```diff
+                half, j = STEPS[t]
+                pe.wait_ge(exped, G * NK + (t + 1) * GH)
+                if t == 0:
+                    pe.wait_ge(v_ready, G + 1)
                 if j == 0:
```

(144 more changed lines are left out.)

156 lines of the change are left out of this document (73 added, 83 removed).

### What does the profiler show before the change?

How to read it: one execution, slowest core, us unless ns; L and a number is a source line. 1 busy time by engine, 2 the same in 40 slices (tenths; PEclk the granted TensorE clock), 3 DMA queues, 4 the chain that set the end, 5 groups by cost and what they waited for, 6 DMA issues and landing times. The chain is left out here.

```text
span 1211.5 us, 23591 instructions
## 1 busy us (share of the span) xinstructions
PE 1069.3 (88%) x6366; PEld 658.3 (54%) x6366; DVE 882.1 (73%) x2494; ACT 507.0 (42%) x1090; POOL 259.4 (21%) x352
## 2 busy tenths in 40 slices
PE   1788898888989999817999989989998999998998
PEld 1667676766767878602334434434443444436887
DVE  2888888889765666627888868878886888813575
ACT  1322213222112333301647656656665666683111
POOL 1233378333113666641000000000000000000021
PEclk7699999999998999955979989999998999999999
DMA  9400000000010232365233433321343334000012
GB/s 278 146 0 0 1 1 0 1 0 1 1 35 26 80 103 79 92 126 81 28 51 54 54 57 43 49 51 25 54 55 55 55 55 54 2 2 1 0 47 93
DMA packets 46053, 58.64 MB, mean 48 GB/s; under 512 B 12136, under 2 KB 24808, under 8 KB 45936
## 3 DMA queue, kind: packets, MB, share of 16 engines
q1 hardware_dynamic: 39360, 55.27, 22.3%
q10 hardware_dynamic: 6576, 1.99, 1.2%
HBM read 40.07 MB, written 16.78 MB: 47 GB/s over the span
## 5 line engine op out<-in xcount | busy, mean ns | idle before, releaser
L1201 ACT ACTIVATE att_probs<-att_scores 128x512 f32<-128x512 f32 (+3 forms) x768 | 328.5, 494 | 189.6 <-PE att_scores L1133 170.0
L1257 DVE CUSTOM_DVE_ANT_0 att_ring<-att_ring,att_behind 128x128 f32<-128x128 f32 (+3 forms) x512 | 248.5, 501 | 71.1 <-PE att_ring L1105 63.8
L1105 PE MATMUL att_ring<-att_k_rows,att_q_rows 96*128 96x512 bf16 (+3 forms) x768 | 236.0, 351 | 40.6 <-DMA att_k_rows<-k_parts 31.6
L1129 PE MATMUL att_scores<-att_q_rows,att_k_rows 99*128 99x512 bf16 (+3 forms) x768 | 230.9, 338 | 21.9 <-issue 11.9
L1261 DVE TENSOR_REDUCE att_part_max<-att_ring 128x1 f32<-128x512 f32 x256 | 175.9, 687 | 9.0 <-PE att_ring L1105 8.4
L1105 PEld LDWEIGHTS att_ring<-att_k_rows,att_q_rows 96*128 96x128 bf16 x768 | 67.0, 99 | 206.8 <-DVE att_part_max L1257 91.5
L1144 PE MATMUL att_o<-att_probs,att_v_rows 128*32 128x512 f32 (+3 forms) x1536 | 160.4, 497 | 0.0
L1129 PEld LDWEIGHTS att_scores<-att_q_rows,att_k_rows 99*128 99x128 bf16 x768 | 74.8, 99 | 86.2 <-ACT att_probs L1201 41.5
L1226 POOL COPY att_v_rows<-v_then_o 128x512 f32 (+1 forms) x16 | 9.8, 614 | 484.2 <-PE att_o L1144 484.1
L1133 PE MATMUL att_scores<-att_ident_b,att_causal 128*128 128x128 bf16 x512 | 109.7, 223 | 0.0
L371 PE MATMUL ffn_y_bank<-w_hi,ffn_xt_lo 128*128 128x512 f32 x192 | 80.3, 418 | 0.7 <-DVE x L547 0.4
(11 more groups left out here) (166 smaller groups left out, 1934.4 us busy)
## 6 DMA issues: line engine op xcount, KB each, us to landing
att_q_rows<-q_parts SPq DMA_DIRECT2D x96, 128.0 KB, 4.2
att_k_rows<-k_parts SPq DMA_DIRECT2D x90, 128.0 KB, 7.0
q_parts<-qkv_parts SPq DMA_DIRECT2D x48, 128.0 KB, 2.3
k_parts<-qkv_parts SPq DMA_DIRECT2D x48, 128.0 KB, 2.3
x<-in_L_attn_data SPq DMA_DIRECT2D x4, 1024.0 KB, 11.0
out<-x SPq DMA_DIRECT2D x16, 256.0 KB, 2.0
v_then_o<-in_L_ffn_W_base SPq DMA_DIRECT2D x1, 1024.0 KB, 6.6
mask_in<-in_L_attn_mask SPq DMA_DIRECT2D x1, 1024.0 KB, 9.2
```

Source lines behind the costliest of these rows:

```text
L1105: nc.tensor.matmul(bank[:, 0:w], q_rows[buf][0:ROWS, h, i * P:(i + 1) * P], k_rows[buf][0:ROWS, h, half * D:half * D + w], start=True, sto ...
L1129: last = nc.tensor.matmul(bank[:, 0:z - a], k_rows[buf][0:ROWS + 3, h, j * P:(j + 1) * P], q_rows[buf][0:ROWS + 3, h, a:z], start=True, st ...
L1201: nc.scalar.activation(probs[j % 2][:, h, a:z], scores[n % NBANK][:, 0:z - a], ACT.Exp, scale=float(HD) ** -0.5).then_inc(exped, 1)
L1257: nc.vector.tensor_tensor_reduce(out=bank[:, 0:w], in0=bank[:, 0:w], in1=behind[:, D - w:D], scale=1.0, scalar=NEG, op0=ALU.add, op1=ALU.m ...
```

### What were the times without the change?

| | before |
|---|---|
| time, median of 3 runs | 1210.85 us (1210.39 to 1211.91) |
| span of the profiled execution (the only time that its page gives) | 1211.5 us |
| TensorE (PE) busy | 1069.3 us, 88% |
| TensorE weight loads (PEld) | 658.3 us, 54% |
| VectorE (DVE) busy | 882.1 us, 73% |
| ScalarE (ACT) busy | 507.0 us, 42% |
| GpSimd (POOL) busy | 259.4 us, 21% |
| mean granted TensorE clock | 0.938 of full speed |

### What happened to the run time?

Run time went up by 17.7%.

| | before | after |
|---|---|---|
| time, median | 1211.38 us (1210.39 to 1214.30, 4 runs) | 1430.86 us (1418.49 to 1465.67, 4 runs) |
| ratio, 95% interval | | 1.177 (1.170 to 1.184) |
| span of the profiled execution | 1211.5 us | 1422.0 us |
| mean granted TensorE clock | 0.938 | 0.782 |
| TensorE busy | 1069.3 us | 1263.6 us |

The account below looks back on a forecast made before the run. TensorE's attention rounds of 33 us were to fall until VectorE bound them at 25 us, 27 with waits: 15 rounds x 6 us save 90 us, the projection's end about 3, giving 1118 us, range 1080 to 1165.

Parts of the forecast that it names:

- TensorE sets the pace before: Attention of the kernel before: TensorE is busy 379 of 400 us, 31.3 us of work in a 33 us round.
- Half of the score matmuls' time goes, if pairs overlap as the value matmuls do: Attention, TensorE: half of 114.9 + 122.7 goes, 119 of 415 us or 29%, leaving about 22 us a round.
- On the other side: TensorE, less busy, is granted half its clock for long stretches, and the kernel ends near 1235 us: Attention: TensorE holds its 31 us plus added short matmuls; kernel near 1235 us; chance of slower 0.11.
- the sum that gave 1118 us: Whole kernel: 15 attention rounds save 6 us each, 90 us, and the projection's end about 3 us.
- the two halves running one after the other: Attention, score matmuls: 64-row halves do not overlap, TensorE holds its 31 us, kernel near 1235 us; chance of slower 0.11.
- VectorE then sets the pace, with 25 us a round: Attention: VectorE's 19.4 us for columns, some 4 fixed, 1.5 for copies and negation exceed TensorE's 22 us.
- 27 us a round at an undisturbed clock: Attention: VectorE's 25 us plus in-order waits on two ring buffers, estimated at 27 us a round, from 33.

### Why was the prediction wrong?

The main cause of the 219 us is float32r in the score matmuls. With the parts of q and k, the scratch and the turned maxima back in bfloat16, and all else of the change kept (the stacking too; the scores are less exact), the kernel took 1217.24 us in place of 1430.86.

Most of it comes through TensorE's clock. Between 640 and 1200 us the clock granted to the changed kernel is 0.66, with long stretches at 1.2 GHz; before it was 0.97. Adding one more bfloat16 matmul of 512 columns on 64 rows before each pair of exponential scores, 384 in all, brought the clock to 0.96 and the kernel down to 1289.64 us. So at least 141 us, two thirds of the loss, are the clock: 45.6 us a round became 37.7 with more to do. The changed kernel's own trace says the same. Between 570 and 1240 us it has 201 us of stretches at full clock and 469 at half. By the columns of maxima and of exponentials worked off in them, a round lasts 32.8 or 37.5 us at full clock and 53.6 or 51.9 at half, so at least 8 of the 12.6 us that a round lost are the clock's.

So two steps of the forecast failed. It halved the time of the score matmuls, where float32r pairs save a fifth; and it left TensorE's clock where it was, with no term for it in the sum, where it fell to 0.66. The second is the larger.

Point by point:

────

## YOUR INSTRUCTIONS:
Filter the entries down to the lines containing "rounds". Copy each of those lines.

## EXERCISE RESULT:
The account below looks back on a forecast made before the run. TensorE's attention rounds of 33 us were to fall until VectorE bound them at 25 us, 27 with waits: 15 rounds x 6 us save 90 us, the projection's end about 3, giving 1118 us, range 1080 to 1165.
- the sum that gave 1118 us: Whole kernel: 15 attention rounds save 6 us each, 90 us, and the projection's end about 3 us.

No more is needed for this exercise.